With so much emphasis being placed on Special Operations units to counter adversaries, train partner forces, and carry the nation’s mantle in forward operations, the conventional Navy/Marine Corps team must be able to respond rapidly to integrate with the Special Operations community. Improved basic education is part of this, and should include naval involvement in the Joint Staff J39’s frequent Strategic Multilayer Assessment (SMA) analyses of adversaries from across multiple combatant command areas of operation.
SMA efforts include Special Operations Command-requested deep dives into “gray zone” operations—those between traditional war and peace—essentially the perpetual state of conflict we find ourselves in now, with little green men, little blue men, and the long war against Islamists. These gray zone analyses are mostly Army-centric and rarely have naval representatives in their discussions or planning sessions. This should change.
These recommended changes to our current GMT education and training to increase warfighting readiness and culture, with a focus on the 4+1, will meet the CNO’s guidance to “achieve high-velocity learning at every level.” These suggestions also are in keeping with the Commandant’s most current guidance, in his introduction to the September 2016 “Marine Corps Operating Concept,” which reminds us: “The profession of arms is unforgiving; mistakes are paid for in blood and incompetence can lead to catastrophic defeat. When we fight, we must win.”
1. James Kitfield, “Dempsey Wants to ‘Rebalance the Use of Military Power,’” 12 May 2014, www.defenseone.com/ideas/2014/05/dempsey-wants-rebalance-away-use-military-force/84271/?oref=d-skybox.

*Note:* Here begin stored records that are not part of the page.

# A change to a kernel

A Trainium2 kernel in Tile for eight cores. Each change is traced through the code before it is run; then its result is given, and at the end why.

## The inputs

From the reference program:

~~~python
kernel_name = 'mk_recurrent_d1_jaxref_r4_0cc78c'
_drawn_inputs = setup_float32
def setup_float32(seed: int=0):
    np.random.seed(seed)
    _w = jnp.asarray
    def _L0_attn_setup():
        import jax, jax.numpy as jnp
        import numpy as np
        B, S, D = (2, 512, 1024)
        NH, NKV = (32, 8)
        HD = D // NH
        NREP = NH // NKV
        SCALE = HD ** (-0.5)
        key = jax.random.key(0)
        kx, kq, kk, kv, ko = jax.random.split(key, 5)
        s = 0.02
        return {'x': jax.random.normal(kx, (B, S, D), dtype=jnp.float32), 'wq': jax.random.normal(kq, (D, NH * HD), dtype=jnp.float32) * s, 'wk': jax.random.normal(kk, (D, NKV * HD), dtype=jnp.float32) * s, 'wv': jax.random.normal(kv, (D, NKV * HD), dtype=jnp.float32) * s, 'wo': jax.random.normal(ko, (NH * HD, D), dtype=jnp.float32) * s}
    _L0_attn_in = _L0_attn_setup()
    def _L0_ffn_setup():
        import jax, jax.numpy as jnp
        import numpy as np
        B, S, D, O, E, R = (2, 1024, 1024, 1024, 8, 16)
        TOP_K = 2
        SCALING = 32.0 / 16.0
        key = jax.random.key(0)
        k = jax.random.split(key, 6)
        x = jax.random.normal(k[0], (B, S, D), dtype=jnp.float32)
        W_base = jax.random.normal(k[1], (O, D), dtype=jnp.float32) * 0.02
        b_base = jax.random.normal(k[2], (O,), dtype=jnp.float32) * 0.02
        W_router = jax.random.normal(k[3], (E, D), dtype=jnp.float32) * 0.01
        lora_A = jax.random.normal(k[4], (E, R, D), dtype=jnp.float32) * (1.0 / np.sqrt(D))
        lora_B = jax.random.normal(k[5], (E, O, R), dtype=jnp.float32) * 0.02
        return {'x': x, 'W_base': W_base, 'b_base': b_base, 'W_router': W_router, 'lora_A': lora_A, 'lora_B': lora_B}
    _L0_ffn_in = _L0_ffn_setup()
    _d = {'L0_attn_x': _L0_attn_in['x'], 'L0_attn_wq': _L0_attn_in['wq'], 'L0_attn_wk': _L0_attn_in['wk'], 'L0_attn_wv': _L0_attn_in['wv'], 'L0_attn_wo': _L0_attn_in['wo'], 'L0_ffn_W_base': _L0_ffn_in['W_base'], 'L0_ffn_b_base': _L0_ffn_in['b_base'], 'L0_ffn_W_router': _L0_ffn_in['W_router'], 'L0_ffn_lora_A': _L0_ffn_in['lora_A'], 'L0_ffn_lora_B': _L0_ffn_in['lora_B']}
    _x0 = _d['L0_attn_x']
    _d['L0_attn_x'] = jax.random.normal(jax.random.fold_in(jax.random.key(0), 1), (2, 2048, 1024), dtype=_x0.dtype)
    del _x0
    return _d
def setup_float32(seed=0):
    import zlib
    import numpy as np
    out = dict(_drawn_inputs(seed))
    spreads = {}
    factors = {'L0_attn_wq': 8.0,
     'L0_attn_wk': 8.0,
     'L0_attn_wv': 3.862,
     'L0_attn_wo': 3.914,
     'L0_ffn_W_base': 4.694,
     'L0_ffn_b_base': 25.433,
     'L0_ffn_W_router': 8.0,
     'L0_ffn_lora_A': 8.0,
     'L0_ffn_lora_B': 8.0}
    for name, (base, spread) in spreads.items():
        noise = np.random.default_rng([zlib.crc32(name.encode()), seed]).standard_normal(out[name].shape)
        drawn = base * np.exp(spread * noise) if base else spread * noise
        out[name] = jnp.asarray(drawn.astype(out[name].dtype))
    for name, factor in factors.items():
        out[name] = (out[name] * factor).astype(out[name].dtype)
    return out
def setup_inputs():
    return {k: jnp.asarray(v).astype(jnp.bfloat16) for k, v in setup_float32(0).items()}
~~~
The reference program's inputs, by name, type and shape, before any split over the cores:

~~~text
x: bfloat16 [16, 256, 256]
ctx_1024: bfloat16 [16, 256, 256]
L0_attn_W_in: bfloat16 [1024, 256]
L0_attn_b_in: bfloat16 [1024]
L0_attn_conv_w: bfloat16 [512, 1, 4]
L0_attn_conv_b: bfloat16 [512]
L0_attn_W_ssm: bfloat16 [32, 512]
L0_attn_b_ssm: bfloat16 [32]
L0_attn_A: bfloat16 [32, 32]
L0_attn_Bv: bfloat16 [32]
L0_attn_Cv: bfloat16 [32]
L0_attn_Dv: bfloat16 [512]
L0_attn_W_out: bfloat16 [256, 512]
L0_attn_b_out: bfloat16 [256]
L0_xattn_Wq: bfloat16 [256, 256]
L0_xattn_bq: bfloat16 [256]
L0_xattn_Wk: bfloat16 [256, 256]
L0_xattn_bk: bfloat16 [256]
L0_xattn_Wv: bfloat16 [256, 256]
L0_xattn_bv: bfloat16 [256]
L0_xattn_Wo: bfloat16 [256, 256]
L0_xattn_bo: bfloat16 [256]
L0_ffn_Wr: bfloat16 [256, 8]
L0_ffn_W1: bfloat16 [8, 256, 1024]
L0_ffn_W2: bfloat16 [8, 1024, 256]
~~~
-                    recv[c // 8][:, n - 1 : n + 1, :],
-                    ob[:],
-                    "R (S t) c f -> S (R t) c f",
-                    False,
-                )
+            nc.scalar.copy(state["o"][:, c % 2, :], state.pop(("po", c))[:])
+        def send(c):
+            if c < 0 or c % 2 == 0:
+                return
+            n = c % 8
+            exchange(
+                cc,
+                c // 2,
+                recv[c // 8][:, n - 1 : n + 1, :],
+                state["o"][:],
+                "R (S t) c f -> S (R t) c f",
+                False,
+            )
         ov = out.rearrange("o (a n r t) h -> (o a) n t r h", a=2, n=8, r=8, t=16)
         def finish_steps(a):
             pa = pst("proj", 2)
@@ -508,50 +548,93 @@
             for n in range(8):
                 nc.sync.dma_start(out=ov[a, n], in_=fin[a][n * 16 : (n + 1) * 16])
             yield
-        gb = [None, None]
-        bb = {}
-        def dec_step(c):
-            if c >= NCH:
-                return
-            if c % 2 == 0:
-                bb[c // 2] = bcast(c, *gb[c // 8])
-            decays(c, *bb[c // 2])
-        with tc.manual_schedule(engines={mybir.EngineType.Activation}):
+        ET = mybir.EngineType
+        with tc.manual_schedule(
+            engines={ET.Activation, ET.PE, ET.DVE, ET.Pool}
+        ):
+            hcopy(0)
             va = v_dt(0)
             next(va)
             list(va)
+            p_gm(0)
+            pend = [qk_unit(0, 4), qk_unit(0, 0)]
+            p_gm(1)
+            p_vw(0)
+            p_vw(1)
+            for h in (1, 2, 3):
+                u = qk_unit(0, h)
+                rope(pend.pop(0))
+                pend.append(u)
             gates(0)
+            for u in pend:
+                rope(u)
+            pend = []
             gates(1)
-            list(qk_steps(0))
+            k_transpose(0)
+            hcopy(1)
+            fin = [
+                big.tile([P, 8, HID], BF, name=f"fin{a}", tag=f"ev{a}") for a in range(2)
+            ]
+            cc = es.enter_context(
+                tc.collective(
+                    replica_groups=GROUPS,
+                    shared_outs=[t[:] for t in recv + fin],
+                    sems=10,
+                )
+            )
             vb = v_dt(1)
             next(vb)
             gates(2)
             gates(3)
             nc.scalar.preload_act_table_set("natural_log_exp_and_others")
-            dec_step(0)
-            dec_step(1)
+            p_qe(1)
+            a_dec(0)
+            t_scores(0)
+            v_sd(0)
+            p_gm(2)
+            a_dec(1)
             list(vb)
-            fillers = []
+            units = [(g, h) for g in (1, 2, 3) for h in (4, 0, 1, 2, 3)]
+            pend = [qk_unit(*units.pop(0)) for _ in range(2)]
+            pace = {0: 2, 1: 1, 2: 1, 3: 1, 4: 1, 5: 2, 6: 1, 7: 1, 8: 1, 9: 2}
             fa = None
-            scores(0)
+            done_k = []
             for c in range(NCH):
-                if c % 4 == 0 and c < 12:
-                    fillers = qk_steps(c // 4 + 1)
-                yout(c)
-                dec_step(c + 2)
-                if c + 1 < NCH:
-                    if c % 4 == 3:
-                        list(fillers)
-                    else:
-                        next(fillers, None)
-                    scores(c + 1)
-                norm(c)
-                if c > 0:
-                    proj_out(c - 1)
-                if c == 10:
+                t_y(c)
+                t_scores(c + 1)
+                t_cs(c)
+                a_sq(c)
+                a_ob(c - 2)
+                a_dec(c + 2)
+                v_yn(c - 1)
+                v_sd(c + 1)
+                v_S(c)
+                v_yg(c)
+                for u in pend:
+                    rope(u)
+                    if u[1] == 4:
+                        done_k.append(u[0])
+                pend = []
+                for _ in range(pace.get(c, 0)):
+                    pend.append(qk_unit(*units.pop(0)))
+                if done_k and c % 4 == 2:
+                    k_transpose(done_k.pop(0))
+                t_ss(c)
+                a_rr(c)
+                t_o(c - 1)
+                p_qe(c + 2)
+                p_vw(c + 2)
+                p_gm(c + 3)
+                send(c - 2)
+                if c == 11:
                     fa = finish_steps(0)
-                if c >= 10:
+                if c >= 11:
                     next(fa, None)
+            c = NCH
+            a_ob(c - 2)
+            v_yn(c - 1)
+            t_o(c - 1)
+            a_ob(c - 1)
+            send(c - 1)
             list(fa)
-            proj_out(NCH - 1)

2. Lolita C. Baldor, “Joint Chiefs Nominee Says He Will Assess Strategy Against IS,” 9 July 2015, abcnews.go.com/Politics/wireStory/joint-chiefs-nominee-assess-strategy-32320451.
3. SASC Chairman Senator John McCain’s opening remarks for FY17 NDAA debate, 6 June 2016, www.mccain.senate.gov/public/index.cfm/press-releases?ID=DBD52EC4-40FD-476A-816C-72E1E55AE051.
4. Marine Corps Commandant speech on the Long War, Marines’ Memorial Association and World Affairs Council, San Francisco, CA, 10 July 2007, www.blackfive.net/main/2007/07/usmc-commandant.html.
5. ndupress.ndu.edu/Portals/68/Documents/Books/lessons-encountered/lessons-encountered.pdf.